It's time to give communities the powers they need to fulfil their potential
4 min read
The Labour government has taken important steps in shifting power from Westminster to communities. But we can and should do more.
The majority of people across the country, when polled, say they are proud of their local area.
As a nation, we are generally much more positive about our local communities than we are about our country as a whole. When strangers meet for the first time, often the first question asked is, ‘where are you from?’. We thrive on stories of community, what our hometowns are known for and how they have shaped us. Pride, trust, renewal – the issues national politics has endlessly sought to grasp – are easy to find in communities up and down the country. And yet, too often, governments have failed to recognise this, failed to take seriously what communities can offer to our politics.
Our new campaign Community Britain, launched today (25 February), seeks to change that. We want to reclaim the role of communities as a serious political and economic force, not just the feel-good afterthought politics has often made them.

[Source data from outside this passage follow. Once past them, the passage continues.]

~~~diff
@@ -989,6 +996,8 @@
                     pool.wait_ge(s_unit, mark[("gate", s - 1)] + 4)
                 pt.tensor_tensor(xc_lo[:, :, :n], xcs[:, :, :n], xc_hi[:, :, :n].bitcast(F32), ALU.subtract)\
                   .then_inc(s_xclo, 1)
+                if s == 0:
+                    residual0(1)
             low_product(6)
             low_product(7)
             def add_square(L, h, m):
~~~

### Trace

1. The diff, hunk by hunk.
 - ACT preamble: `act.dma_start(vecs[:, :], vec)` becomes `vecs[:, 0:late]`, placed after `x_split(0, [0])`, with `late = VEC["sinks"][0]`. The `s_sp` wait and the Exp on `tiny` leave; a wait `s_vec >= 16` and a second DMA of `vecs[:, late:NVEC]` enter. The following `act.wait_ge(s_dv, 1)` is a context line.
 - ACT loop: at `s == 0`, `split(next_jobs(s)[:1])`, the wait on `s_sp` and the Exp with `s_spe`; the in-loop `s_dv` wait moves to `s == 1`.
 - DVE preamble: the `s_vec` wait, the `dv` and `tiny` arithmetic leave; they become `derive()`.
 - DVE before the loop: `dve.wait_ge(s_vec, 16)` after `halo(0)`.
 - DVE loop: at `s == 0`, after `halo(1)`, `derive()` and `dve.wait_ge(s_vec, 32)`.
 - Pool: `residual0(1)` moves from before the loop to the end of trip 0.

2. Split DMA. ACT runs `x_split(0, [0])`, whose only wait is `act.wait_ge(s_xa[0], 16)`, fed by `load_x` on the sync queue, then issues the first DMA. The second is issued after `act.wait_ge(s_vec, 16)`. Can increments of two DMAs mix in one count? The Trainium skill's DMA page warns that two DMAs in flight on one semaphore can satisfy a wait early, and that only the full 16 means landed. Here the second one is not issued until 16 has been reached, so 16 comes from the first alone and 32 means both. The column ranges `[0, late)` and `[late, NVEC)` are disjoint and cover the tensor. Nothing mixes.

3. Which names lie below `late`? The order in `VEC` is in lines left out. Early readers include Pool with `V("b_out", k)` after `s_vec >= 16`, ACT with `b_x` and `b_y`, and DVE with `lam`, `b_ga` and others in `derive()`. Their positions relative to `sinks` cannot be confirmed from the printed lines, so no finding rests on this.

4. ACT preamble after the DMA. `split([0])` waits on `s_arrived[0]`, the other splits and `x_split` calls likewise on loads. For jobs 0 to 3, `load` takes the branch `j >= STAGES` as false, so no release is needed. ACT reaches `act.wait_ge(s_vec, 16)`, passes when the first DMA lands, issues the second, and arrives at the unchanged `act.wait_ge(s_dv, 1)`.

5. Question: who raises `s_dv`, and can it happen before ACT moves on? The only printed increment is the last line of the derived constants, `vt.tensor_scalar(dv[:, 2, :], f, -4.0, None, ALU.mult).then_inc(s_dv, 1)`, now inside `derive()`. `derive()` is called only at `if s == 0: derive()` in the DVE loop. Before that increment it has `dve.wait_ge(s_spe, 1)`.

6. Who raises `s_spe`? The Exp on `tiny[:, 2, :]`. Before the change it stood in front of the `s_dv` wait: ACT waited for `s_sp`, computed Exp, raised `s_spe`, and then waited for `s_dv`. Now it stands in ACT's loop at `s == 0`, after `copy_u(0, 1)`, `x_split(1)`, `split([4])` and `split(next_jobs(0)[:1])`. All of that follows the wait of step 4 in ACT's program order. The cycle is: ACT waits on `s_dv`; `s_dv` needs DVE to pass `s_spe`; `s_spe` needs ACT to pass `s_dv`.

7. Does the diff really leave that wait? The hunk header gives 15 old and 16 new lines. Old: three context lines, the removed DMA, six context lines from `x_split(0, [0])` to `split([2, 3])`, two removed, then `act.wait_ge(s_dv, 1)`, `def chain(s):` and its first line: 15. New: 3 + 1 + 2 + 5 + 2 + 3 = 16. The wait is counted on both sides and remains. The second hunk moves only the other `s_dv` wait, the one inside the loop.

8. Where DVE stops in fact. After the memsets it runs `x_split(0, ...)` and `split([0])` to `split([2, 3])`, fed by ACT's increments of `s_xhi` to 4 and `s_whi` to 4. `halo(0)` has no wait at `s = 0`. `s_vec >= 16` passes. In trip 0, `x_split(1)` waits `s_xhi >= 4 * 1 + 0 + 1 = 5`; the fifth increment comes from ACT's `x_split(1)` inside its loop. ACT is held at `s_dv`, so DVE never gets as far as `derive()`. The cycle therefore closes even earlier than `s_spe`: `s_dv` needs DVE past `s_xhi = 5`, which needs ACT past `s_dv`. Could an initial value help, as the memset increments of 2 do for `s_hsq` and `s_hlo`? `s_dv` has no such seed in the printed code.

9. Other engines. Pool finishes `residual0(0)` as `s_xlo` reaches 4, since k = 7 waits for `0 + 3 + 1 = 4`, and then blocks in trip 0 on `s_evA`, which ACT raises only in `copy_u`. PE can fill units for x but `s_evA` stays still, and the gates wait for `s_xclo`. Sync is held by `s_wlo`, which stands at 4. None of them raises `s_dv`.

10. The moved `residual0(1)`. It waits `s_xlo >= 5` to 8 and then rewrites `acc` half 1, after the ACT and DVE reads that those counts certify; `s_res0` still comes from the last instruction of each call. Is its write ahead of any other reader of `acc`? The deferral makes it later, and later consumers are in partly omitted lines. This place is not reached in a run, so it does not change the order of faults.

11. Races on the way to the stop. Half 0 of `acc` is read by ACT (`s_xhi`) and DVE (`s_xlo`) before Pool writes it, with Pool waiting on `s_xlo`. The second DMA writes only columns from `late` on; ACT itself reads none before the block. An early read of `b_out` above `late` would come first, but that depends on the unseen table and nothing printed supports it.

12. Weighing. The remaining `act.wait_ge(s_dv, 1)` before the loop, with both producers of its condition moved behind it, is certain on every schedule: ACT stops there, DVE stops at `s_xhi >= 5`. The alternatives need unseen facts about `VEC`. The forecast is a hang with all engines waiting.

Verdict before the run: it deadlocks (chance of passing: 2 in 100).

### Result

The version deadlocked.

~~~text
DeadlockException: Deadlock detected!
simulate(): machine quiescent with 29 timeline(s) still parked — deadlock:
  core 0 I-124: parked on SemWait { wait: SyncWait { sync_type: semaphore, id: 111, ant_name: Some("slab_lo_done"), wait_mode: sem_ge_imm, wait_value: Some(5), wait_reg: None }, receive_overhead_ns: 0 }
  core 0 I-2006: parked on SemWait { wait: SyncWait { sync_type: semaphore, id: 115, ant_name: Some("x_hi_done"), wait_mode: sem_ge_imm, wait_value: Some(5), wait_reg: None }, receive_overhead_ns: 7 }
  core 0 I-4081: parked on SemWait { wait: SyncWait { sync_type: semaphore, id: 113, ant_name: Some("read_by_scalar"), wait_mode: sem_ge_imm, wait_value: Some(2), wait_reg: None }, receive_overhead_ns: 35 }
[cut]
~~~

To help make the case, we asked community leaders of different kinds to tell us their stories of community.
The result, Stories from Community Britain, provides just a glimpse of what communities are capable of. Stories of music venues, pubs and town halls kept open through community ownership. Community energy projects generating clean power and using profits to fund their own regeneration. Churches offering space for homelessness projects, 12-step groups, choirs, support projects for sex workers and more. Stories about the role of communities in standing up against the far-right, building national resilience in the face of global crises and fixing the increasing disconnection we feel from each other.
These communities have achieved incredible things, often in spite of politics rather than with it. Their projects are led from the ground up, winning the trust of local people because they reflect the local place. Crucially, while politics grapples with the biggest challenges we face, from climate change to the loneliness crisis, communities up and down the country are already working to solve them.
That’s why Community Britain isn’t just about celebrating what already exists. It argues that communities have the potential to achieve so much more and that if our political system was willing to take them seriously, even more could be achieved. Where governments of old have stepped back and forced communities to fill in the gaps they’ve left, preaching community empowerment but in reality leaving communities to fend for themselves, Community Britain asks the opposite. For the power of community to be unleashed, the government must step forward.
Labour has already taken important steps to shift power from Westminster into communities. The government’s commitment to a new right for communities to buy local assets will mean that the building blocks of a community – the local park, pub, library, leisure centre – can be saved from closure and owned by those who rely on them. It is a tangible example of the government taking the power it holds and putting it directly into community hands.
But there is far more we can do. Labour has the opportunity to forge a new partnership with communities, to learn from what exists and use the tools of government to strengthen and spread it. We should be setting out an ambition for what communities should look like, be the assets that should make them up or the way local people feel about their local place. The government should be thinking seriously about how to shift further power into community hands, proving to communities that politics can be a vehicle for empowerment, giving them a stake in the world around them.
The stories we are publishing today are shining lights. In the face of division and decline, these communities have fought for something better, and they’ve proven what is possible. But these stories needn’t be extraordinary, they can and should become commonplace. Now is the time for politics to step up and work with communities to make it happen.
Joe Fortune is General Secretary of the Co-operative Party.